The asset – possibly a hidden asset – that HPE may view as a revenue multiplier, Snell said, is the ClusterStor high performance storage line developed by Seagate and taken over nearly two years ago by Cray when it was given rights to brand name and hired Seagate’s ClusterStor engineers.
Noting that HPE cited ClusterStor as a key technology during its briefing last week, Snell said high performance storage “is an area where I have been critical of HPE in the past… It could be what we’re seeing is the potential for HPE to take that ClusterStor line, re-purpose it and sell it a lot more broadly than Cray has been able to do. If HPE could add 50 or 100 percent to its storage footprint in these high performance markets that would quickly start making up the gap in the expected purchase vs the current value of those assets.”
This indirectly relates to the widely noted “lumpiness” of Cray’s high-price/low-volume/long-sales-cycle business model, resulting in revenue ups-and-downs the company must weather between systems deliveries. Neri said HPE’s deeper financial resources (2018 revenue: $31 billion), and it’s focus on the less expensive/higher volume commercial HPC/AI markets smooth out the financial environment in which Cray will operate.
Ungaro acknowledged this in his letter to employees, explaining that the company wants to pursue opportunities to expand its customer base and take advantage that “the massive growth in data and convergence of modeling, simulation, analytics and AI provide us… and the chance to win a few more monster exascale systems around the world.”

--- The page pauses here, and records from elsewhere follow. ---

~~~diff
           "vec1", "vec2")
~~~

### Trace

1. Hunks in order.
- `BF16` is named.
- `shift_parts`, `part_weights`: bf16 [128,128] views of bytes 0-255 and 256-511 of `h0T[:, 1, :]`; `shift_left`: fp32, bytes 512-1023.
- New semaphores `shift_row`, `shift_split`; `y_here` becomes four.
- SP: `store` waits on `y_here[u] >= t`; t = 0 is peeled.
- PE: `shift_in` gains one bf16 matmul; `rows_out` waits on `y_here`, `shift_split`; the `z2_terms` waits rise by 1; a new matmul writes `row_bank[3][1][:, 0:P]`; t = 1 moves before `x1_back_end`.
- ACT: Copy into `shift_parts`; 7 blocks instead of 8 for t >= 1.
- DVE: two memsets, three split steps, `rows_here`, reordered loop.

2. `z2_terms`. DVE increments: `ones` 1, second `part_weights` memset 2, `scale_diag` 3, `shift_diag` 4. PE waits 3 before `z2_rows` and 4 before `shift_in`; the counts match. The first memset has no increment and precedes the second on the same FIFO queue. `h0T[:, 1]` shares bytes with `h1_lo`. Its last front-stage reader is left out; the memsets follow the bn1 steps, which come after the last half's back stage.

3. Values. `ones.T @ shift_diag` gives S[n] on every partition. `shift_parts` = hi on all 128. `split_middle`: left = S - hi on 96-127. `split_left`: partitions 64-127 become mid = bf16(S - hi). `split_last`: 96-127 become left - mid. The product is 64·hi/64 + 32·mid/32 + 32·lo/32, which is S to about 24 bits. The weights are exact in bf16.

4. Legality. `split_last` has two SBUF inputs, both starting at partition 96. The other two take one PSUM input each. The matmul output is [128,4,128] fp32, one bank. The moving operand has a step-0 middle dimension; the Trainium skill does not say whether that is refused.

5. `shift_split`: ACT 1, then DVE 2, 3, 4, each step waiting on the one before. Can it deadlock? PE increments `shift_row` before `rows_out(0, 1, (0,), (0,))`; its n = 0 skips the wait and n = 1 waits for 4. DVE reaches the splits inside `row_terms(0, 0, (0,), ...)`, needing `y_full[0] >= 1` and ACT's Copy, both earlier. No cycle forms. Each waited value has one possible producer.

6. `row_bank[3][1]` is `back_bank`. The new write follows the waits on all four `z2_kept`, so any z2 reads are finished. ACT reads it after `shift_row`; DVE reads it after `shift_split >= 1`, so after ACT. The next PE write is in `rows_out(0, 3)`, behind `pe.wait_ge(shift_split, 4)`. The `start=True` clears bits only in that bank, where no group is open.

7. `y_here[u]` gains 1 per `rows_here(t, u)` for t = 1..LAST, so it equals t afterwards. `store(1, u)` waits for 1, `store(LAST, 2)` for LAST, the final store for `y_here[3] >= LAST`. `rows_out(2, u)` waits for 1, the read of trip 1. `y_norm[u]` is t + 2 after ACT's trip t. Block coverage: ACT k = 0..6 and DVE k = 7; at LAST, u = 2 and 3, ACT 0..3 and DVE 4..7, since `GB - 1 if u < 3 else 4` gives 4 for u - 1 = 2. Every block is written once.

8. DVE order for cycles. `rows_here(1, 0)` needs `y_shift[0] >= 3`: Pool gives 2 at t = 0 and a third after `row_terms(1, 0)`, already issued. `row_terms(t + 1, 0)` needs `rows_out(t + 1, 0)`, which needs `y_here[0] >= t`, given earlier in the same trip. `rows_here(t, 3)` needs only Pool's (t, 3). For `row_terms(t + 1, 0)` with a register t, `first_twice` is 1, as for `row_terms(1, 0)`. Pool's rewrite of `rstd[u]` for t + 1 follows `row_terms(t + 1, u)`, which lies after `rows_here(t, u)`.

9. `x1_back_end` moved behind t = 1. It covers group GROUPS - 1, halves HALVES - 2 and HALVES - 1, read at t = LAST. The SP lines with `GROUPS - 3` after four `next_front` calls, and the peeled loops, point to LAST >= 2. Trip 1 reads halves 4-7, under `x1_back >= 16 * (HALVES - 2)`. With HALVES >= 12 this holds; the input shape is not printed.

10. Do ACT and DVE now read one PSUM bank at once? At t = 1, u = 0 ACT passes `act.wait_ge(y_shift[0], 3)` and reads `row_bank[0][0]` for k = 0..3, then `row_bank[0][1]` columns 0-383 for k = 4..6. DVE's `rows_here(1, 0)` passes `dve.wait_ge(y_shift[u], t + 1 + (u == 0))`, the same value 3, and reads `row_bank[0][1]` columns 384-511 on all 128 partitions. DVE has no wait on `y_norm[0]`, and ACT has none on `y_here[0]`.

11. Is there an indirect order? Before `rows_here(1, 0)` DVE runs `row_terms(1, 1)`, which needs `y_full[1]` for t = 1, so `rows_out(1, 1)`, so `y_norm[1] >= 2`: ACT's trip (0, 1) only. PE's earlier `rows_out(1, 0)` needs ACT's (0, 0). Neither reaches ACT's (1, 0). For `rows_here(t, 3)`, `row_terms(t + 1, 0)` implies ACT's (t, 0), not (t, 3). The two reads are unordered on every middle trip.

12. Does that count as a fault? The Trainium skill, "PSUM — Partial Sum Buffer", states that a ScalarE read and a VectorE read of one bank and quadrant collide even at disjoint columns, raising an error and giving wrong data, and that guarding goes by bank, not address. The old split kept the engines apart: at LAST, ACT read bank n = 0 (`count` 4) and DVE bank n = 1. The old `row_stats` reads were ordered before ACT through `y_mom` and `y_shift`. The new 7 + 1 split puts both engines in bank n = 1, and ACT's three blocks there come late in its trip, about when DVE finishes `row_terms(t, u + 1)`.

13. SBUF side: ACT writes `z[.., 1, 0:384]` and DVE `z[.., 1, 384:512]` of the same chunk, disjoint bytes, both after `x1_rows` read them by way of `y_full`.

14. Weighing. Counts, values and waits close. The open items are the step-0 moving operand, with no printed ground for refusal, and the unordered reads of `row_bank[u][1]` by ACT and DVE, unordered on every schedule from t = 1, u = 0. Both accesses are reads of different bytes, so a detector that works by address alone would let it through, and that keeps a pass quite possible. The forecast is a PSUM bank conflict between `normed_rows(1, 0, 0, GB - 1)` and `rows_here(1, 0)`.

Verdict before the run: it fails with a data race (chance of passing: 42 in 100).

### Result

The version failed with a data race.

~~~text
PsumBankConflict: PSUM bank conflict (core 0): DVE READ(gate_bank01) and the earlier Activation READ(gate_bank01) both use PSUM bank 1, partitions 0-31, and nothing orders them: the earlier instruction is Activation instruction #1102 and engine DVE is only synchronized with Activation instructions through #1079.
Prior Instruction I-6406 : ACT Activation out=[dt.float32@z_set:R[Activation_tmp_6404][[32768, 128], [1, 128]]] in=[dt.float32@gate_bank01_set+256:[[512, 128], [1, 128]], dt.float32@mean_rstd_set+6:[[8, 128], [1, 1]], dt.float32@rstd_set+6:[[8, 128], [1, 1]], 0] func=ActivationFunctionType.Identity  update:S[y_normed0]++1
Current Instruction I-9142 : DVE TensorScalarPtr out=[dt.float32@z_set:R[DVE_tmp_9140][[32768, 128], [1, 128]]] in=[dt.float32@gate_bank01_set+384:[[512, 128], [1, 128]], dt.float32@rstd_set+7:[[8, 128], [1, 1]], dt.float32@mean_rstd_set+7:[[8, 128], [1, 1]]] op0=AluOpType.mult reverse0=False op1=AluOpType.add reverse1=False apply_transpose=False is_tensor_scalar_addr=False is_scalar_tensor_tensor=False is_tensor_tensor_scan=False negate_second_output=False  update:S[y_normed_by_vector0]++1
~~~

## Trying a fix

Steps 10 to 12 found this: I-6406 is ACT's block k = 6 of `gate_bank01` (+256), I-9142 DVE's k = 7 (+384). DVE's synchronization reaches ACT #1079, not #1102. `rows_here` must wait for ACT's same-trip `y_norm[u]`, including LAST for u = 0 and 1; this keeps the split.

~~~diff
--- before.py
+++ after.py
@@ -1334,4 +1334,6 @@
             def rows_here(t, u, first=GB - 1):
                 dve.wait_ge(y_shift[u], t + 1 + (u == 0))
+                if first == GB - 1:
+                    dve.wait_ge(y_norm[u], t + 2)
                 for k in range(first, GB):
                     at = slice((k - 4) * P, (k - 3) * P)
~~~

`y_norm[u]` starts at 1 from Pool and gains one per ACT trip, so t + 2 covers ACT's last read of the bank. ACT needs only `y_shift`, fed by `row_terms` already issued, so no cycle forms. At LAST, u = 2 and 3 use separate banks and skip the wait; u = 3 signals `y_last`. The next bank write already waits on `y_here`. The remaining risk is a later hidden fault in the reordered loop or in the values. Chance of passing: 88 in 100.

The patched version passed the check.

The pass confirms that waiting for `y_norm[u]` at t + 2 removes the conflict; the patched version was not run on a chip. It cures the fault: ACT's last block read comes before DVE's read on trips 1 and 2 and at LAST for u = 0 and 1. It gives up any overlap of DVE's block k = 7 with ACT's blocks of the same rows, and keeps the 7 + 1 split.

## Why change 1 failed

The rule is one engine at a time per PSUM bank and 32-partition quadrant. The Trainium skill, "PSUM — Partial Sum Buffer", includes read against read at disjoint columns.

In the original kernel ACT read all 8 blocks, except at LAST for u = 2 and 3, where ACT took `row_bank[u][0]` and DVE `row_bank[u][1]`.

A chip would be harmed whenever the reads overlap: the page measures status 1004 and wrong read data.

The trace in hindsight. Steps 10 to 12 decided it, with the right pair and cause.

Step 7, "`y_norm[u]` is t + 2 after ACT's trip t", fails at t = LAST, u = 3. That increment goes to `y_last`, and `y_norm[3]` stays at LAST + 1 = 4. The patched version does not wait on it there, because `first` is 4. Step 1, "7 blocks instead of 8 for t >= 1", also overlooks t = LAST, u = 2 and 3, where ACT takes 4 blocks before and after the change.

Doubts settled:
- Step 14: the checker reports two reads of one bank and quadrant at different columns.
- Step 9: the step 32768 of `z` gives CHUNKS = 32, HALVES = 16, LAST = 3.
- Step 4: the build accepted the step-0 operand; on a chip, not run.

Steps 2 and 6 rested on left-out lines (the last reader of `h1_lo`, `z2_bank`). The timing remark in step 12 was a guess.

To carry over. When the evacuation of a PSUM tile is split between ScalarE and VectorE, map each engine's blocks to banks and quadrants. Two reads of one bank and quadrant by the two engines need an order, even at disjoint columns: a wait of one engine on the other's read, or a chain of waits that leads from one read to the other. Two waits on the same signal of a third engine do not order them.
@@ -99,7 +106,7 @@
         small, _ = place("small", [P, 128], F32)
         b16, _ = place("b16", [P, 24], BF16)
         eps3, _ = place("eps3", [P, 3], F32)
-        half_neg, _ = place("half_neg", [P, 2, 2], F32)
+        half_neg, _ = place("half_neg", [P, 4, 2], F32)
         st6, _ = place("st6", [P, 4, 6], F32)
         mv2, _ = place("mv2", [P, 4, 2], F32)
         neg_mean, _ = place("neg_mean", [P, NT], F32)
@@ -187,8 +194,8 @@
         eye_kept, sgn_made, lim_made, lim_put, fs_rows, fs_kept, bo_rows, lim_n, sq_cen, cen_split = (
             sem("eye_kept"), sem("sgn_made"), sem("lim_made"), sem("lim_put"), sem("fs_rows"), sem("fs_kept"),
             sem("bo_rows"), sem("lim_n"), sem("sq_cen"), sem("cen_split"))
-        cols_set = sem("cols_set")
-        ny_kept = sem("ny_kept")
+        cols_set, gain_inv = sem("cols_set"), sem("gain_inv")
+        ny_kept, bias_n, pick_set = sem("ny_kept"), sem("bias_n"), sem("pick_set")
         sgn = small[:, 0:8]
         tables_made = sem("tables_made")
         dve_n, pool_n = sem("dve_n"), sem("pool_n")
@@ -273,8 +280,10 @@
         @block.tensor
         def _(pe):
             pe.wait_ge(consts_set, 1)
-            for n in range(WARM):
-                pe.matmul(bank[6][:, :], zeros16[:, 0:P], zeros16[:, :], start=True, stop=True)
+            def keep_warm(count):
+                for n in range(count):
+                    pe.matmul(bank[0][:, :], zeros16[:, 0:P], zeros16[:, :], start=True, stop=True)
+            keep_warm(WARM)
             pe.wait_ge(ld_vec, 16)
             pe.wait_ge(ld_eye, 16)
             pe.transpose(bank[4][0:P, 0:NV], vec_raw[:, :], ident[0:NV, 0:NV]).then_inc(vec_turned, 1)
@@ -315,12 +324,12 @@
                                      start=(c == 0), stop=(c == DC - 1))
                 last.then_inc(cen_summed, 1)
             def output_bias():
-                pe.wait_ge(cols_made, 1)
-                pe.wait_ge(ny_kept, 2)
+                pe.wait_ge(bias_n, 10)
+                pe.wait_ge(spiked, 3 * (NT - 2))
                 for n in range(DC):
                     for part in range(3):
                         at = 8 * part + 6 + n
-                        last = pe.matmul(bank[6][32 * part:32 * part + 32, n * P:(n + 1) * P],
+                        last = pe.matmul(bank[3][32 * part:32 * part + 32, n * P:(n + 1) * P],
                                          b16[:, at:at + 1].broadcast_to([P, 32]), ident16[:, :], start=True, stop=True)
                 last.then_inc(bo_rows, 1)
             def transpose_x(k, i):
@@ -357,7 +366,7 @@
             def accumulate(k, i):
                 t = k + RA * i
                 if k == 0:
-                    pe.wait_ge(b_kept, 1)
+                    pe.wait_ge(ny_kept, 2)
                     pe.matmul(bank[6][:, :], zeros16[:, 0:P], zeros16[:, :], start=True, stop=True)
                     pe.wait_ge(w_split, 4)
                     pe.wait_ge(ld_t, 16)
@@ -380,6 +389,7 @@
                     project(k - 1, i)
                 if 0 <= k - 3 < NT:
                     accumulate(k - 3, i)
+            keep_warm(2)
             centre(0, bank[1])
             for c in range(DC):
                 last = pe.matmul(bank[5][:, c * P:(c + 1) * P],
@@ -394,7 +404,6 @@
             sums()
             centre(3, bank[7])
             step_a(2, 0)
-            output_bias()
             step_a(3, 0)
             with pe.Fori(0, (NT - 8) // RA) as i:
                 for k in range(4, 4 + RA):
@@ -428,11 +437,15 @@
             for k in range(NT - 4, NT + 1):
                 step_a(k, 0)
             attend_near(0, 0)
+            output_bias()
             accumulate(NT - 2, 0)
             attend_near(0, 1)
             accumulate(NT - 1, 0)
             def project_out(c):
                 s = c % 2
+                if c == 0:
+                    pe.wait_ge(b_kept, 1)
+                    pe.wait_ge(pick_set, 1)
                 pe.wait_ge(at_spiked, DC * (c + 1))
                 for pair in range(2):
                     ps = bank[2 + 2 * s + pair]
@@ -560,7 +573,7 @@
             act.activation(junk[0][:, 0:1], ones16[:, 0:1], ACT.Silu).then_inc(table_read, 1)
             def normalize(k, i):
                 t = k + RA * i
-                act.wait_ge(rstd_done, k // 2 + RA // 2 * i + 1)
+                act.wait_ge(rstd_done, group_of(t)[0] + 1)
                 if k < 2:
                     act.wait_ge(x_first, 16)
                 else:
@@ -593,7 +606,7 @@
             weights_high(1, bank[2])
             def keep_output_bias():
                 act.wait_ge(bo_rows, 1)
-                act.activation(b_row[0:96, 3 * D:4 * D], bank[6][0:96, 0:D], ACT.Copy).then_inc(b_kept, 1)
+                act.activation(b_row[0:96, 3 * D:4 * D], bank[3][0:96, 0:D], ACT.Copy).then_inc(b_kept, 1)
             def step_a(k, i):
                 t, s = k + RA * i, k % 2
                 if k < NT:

However, he said, “With our current operating model, it’s challenging to make the investments we need to fully take advantage of these opportunities. At the same time, our size often inhibits us from getting the same prices on components that our competitors do. Additionally, we face the longer-term threat of the massive cloud vendors. Making the necessary investments while also delivering profitability over time is a challenge and a major risk for our business.”
The acquisition is expected to close within six to nine months; the two companies will remain separate and will work in the market independently until that time.